BOUTEF: A Multilingual Corpus for FakeNews in North Africa -- Language as a Weapon

The rapid spread of fake news on social media has become a major challenge, particularly in multilingual and under-resourced contexts such as North Africa. In this paper, we introduce BOUTEF, a large-scale multilingual corpus designed to study the propagation, characteristics, and impact of fake news in Algeria and Tunisia. The corpus integrates three complementary components: fake narratives, genuine narratives, and associated user-generated comments, along with verified debunking information. It covers a wide range of languages and linguistic varieties, including MSA, Algerian and Tunisian dialects, Arabizi, French, English, and code-switched language. Building on this resource, we conduct a comprehensive empirical analysis combining quantitative and qualitative approaches. We examine thematic distributions, linguistic and rhetorical strategies, sentiment patterns, and social engagement dynamics. Statistical analyses reveal significant associations between thematic categories and message veracity, as well as strong correlations between user engagement and the visibility of fake content. Our findings show that fake news relies heavily on emotionally charged narratives, sensational framing, and hybrid linguistic practices that enhance virality and audience engagement. In contrast, debunking content adopts a more factual and verification-oriented style. Furthermore, a comparative analysis between Algeria and Tunisia highlights both shared dynamics and country-specific characteristics shaped by sociopolitical contexts. The results emphasize the role of informal language practices in the diffusion and reception of misinformation. By providing a rich, annotated, and publicly available dataset, this work contributes to advancing research on fake news detection, low-resource language processing, and the understanding of information disorders in complex linguistic environments.

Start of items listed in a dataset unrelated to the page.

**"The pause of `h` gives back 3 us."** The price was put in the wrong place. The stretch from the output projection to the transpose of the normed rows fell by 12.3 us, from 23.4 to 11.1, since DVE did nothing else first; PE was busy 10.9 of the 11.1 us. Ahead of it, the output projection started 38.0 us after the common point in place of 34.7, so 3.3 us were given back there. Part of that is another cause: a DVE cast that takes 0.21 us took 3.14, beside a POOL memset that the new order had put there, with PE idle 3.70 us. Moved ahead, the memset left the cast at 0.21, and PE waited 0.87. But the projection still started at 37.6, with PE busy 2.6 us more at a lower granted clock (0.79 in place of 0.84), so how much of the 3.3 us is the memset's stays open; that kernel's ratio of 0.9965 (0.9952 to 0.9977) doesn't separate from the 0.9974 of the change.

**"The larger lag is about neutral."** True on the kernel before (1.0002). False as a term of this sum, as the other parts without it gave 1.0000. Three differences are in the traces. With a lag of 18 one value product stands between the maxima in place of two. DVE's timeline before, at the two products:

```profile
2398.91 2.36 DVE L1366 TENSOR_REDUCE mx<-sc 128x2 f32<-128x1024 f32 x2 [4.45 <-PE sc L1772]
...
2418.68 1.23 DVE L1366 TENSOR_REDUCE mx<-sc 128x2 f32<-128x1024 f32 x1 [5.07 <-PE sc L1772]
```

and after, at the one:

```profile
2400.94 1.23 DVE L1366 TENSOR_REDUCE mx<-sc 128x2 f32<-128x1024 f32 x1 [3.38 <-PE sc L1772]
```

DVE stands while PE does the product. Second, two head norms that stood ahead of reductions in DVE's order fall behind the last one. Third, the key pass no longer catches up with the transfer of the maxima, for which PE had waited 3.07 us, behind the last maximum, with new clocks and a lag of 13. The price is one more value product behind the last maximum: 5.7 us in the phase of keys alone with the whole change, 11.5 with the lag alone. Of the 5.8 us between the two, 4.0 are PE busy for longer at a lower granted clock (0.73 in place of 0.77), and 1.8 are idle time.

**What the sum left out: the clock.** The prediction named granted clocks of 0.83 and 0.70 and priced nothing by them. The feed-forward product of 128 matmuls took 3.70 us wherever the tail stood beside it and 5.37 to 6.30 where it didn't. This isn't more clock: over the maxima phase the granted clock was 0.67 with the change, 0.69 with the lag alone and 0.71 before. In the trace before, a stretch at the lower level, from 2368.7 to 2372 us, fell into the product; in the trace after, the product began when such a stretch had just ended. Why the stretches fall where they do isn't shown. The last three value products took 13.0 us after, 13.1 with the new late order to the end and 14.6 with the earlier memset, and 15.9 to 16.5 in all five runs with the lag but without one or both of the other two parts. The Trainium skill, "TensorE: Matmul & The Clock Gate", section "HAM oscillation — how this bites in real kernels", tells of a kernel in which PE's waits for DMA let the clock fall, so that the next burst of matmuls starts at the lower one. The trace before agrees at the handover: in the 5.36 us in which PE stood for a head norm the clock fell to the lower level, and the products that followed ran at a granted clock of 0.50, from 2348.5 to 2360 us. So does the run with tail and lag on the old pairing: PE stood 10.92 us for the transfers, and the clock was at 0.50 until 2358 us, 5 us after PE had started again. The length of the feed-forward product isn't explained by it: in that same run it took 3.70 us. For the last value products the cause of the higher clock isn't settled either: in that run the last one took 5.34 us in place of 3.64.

翻译：摘要：社交媒体上假新闻的快速传播已成为重大挑战，尤其在多语种且资源匮乏的北非地区。本文介绍BOUTEF——一个大规模多语种语料库，旨在研究阿尔及利亚和突尼斯假新闻的传播特征、模式及其影响。该语料库整合三个互补组成部分：虚假叙事、真实叙事及相关用户生成评论，并附有经核实的辟谣信息。其覆盖广泛的语言及语言变体，包括现代标准阿拉伯语、阿尔及利亚及突尼斯方言、阿拉伯字母转写、法语、英语及语码转换语言。基于该资源，我们采用定量与定性相结合的方法开展全面实证分析，考察主题分布、语言与修辞策略、情感模式及社交互动动态。统计分析揭示：主题类别与信息真实性之间存在显著关联，用户参与度与虚假内容可见性之间亦呈强相关。研究发现，假新闻高度依赖情感化叙事、煽情框架及混合语言实践，以增强病毒式传播与受众参与度；相比之下，辟谣内容则更偏向事实核查导向风格。此外，阿尔及利亚与突尼斯的比较分析既凸显出共性传播动态，也揭示了受社会政治情境塑造的国别特征。研究结果强调了非正式语言实践在错误信息扩散与接收中的作用。通过提供经过丰富标注且公开可用的数据集，本工作为推进假新闻检测、低资源语言处理及复杂语言环境中信息失序现象的研究作出贡献。